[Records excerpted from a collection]
_ _ _

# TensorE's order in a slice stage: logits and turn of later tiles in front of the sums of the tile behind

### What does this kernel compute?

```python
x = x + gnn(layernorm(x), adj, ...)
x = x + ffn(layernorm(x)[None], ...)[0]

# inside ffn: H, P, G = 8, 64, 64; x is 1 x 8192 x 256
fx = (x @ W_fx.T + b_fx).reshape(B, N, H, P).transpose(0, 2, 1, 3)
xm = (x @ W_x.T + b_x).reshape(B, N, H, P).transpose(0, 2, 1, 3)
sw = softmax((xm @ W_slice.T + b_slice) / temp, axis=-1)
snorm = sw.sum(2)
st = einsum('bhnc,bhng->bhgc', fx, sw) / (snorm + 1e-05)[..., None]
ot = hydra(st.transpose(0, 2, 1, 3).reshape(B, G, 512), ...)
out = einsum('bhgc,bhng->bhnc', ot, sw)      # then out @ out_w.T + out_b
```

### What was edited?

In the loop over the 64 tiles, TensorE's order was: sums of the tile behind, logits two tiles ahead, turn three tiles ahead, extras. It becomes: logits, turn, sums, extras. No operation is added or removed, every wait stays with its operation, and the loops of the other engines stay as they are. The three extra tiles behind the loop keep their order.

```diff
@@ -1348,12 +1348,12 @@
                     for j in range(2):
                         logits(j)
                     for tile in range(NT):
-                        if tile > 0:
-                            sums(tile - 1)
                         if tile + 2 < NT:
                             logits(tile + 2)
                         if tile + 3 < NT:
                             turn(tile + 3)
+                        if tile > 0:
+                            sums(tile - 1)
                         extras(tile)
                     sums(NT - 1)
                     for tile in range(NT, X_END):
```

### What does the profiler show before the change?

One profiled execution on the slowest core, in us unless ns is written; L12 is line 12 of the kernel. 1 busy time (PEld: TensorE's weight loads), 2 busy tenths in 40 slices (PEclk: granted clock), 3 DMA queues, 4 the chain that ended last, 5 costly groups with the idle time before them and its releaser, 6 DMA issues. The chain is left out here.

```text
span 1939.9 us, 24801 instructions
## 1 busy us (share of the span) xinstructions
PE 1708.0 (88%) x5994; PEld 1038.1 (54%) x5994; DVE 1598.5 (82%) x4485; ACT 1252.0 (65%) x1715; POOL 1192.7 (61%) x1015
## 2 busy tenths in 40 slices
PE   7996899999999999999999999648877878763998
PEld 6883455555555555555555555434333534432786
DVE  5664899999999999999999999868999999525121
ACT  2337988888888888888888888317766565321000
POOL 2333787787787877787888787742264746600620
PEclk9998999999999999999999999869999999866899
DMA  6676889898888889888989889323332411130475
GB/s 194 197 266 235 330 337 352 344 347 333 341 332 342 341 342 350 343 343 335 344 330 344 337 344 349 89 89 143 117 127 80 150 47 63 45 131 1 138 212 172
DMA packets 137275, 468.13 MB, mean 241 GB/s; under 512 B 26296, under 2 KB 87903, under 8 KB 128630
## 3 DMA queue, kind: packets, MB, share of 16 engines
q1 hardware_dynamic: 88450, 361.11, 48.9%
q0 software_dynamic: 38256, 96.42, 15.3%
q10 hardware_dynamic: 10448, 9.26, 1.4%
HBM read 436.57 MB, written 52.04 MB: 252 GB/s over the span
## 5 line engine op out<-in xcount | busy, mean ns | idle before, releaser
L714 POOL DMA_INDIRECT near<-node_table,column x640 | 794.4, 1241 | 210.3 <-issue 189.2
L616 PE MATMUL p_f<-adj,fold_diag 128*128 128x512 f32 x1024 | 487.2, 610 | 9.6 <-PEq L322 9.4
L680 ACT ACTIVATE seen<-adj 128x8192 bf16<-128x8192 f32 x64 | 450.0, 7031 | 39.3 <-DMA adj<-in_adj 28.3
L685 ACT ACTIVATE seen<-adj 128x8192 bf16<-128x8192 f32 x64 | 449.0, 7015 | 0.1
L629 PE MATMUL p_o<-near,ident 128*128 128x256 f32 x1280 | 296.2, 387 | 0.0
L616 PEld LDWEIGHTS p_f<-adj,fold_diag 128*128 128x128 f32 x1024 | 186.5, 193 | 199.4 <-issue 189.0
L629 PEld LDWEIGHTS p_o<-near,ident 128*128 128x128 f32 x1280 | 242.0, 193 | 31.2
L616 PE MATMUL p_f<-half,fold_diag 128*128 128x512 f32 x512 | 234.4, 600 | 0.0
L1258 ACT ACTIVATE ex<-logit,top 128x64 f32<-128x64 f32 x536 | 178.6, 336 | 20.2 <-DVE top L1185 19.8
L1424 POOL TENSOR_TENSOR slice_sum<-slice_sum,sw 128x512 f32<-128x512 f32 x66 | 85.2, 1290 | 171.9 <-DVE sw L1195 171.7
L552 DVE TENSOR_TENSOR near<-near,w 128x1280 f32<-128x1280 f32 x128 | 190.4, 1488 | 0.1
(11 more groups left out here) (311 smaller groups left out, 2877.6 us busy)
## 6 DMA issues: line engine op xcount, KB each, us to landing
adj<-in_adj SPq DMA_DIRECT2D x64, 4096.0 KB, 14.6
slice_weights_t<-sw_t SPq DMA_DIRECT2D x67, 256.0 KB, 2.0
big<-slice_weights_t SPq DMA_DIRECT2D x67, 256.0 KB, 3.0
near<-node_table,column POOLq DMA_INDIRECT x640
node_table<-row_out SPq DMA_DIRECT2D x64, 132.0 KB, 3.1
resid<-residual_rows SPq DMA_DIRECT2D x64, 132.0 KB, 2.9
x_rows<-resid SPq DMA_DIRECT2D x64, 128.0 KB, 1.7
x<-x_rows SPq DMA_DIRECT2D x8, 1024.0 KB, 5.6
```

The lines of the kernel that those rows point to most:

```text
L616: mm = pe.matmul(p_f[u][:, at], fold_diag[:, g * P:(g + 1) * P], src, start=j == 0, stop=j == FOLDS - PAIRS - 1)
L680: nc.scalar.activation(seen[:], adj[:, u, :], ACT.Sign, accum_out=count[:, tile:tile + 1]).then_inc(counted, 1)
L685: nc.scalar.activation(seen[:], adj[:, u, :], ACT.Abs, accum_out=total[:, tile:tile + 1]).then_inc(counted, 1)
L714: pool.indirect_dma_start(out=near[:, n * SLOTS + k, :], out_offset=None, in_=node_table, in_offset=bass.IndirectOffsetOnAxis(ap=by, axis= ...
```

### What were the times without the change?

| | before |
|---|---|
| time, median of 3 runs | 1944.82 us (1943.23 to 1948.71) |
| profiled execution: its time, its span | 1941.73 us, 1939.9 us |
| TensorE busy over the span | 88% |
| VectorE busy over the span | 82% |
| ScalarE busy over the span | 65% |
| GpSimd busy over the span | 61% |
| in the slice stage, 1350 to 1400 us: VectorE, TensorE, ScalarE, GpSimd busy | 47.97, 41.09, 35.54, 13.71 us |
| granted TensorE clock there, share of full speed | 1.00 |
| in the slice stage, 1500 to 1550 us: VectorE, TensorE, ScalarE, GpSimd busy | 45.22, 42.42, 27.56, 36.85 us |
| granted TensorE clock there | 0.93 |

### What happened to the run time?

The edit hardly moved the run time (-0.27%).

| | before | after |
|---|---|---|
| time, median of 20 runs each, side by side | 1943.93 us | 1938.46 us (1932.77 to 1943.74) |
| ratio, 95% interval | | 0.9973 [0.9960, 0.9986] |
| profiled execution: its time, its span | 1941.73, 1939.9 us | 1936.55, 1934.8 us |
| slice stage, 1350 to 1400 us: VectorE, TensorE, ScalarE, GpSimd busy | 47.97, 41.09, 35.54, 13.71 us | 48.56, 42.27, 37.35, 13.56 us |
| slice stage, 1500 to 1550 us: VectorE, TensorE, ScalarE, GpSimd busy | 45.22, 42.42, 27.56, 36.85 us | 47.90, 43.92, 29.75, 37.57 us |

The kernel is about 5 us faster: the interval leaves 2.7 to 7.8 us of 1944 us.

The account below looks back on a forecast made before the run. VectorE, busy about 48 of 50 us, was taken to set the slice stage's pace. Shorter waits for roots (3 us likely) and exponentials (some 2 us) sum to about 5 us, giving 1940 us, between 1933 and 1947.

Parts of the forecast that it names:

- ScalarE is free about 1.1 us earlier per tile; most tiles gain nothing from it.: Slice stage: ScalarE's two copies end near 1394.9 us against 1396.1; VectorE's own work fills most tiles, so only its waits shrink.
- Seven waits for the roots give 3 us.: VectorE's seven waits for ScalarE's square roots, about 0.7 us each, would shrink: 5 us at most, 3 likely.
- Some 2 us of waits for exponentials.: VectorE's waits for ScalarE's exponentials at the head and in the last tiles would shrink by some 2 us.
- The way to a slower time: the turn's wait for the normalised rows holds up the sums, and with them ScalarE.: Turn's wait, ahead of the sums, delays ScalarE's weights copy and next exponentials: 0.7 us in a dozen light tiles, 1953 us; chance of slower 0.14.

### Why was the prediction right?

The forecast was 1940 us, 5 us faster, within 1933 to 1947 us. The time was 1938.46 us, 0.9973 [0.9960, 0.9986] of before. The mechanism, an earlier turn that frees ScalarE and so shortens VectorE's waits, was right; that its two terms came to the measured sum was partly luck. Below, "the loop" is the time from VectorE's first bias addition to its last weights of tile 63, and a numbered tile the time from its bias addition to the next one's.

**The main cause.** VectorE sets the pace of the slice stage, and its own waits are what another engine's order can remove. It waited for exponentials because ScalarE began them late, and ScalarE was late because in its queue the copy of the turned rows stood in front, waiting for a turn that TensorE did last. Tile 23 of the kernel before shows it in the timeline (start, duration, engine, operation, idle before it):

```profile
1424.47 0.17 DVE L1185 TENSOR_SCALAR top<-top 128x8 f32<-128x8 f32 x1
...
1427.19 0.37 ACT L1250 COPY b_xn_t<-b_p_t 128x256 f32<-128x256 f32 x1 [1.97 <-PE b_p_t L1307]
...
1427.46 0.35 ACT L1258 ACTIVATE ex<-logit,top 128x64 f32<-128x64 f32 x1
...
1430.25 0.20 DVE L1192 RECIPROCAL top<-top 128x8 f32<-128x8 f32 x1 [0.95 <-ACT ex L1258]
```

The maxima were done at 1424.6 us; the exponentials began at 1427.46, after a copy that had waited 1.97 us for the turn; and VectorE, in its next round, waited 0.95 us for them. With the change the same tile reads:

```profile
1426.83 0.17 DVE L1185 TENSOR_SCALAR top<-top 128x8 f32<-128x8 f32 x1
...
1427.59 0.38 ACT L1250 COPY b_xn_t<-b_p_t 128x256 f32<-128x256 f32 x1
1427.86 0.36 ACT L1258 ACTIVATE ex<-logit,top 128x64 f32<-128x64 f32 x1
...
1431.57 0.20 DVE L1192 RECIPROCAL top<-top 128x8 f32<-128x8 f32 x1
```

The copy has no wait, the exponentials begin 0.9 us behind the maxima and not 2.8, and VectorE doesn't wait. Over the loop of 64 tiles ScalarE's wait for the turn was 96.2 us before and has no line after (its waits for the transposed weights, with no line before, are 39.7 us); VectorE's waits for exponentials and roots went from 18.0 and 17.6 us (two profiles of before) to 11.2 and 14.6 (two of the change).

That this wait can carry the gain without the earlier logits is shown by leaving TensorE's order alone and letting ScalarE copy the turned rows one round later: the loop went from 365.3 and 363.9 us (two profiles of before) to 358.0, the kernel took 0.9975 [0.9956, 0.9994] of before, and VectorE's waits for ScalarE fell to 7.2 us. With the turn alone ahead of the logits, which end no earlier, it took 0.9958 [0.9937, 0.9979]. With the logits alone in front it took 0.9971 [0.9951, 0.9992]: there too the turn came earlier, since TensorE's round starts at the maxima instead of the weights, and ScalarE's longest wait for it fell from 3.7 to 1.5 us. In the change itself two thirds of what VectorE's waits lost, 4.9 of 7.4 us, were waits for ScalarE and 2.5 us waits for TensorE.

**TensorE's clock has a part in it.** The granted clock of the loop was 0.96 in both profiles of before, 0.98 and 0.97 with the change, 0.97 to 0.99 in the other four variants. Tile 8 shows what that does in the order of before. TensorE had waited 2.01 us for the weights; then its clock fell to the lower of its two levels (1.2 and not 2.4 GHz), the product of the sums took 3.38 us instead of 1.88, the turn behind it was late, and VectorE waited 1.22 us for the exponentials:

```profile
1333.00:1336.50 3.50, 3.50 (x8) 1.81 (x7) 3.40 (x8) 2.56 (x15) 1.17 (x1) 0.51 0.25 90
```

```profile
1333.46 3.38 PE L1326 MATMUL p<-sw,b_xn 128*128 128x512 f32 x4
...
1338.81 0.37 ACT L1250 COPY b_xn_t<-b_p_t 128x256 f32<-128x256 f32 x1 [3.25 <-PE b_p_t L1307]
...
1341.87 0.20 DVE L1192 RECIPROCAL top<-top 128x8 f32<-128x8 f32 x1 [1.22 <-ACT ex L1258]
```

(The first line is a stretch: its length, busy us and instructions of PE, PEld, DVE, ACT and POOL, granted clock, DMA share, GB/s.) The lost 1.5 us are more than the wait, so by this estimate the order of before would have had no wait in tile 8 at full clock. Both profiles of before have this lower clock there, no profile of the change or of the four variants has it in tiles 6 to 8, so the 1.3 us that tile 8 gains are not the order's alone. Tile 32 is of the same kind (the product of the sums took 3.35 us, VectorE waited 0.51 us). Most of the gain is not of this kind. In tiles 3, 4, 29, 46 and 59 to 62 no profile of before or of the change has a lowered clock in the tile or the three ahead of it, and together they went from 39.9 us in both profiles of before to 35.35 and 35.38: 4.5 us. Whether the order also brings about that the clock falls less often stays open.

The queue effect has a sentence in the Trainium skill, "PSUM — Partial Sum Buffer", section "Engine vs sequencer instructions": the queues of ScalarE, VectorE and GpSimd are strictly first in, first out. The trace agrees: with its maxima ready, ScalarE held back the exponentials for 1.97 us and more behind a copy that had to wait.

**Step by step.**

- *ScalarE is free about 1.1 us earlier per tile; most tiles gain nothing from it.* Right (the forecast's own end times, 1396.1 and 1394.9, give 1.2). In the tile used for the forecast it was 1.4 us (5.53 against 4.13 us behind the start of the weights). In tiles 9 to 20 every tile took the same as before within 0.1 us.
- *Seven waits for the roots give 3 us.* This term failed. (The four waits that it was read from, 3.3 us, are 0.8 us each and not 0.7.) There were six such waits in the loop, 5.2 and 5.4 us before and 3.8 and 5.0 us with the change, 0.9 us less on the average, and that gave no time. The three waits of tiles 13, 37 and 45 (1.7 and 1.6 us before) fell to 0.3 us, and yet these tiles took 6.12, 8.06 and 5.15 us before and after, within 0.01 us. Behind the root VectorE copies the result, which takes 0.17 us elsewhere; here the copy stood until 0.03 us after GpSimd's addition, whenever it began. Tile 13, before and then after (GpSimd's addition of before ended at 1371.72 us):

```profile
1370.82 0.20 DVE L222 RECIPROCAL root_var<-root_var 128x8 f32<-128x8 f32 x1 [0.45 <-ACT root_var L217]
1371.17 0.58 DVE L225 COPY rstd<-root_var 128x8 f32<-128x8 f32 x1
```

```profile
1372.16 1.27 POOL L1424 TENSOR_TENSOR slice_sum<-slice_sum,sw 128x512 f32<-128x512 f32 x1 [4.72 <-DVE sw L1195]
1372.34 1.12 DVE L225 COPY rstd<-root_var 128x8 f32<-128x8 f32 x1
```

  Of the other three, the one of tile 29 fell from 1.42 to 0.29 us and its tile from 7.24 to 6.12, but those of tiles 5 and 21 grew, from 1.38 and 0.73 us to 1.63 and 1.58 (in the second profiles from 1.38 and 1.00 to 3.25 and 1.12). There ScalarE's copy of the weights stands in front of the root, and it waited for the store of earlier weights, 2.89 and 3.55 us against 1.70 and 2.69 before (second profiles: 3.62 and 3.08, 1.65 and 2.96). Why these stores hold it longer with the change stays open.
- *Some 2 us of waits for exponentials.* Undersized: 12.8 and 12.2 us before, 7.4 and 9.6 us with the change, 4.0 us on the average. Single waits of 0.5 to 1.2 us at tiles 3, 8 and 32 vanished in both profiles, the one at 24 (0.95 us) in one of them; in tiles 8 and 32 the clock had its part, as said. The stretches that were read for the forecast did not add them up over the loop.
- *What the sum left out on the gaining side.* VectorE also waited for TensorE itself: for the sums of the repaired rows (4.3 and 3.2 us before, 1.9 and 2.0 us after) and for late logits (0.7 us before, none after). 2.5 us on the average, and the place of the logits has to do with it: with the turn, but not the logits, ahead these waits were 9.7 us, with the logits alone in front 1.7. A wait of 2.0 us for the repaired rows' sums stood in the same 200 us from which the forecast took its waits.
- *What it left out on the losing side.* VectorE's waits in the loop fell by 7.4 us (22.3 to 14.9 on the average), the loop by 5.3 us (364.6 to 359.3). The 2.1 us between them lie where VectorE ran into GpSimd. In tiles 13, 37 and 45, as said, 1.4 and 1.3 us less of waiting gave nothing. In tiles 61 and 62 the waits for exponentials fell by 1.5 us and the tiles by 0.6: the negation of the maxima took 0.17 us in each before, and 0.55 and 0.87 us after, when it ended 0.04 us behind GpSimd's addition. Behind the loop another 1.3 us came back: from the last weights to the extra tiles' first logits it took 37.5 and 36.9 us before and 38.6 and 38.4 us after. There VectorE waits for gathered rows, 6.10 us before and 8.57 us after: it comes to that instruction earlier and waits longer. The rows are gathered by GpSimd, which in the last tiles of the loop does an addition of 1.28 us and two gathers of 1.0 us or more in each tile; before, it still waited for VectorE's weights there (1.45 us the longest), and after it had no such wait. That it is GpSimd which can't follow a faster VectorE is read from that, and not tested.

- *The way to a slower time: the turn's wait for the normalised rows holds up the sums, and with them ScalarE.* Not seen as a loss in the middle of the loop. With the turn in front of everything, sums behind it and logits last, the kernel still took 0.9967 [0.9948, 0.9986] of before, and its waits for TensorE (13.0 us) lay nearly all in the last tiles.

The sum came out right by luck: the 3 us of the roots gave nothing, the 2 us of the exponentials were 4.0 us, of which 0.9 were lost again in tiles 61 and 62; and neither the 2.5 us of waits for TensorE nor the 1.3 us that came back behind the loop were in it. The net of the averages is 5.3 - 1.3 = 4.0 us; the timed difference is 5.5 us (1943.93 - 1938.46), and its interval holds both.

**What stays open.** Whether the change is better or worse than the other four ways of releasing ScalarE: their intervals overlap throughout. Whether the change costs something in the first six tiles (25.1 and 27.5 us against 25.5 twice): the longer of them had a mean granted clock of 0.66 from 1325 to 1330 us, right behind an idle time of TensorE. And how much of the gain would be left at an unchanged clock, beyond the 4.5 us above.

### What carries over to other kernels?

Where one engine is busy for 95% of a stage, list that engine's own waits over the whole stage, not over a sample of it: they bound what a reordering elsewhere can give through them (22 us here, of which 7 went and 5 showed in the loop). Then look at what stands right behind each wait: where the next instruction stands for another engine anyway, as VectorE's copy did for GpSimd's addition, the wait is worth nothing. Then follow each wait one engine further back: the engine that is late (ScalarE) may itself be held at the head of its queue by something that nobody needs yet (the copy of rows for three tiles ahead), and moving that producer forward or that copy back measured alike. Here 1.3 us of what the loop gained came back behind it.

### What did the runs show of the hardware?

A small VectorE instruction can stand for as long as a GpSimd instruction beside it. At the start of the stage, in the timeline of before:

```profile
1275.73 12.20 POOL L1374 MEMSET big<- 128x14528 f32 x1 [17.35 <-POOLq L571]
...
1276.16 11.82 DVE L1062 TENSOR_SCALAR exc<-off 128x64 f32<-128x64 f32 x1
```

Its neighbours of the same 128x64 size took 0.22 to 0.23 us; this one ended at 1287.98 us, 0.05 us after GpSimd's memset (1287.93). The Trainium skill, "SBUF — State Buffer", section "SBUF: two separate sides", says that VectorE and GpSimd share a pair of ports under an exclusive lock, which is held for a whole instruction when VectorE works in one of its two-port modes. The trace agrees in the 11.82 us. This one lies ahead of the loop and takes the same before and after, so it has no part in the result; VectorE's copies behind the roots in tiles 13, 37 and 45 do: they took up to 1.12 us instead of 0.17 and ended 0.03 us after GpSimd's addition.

_ _ _

== YOUR ASSIGNMENT ==
Return word for word the lines above from the line with "the slice stage, 1350" to the line with "1934.8 us |", including both and leaving out all others.

== RESPONSE TO THIS EXERCISE ==
| in the slice stage, 1350 to 1400 us: VectorE, TensorE, ScalarE, GpSimd busy | 47.97, 41.09, 35.54, 13.71 us |
| granted TensorE clock there, share of full speed | 1.00 |
| in the slice stage, 1500 to 1550 us: VectorE, TensorE, ScalarE, GpSimd busy | 45.22, 42.42, 27.56, 36.85 us |
| granted TensorE clock there | 0.93 |

### What happened to the run time?

The edit hardly moved the run time (-0.27%).

| | before | after |
|---|---|---|
| time, median of 20 runs each, side by side | 1943.93 us | 1938.46 us (1932.77 to 1943.74) |
| ratio, 95% interval | | 0.9973 [0.9960, 0.9986] |
| profiled execution: its time, its span | 1941.73, 1939.9 us | 1936.55, 1934.8 us |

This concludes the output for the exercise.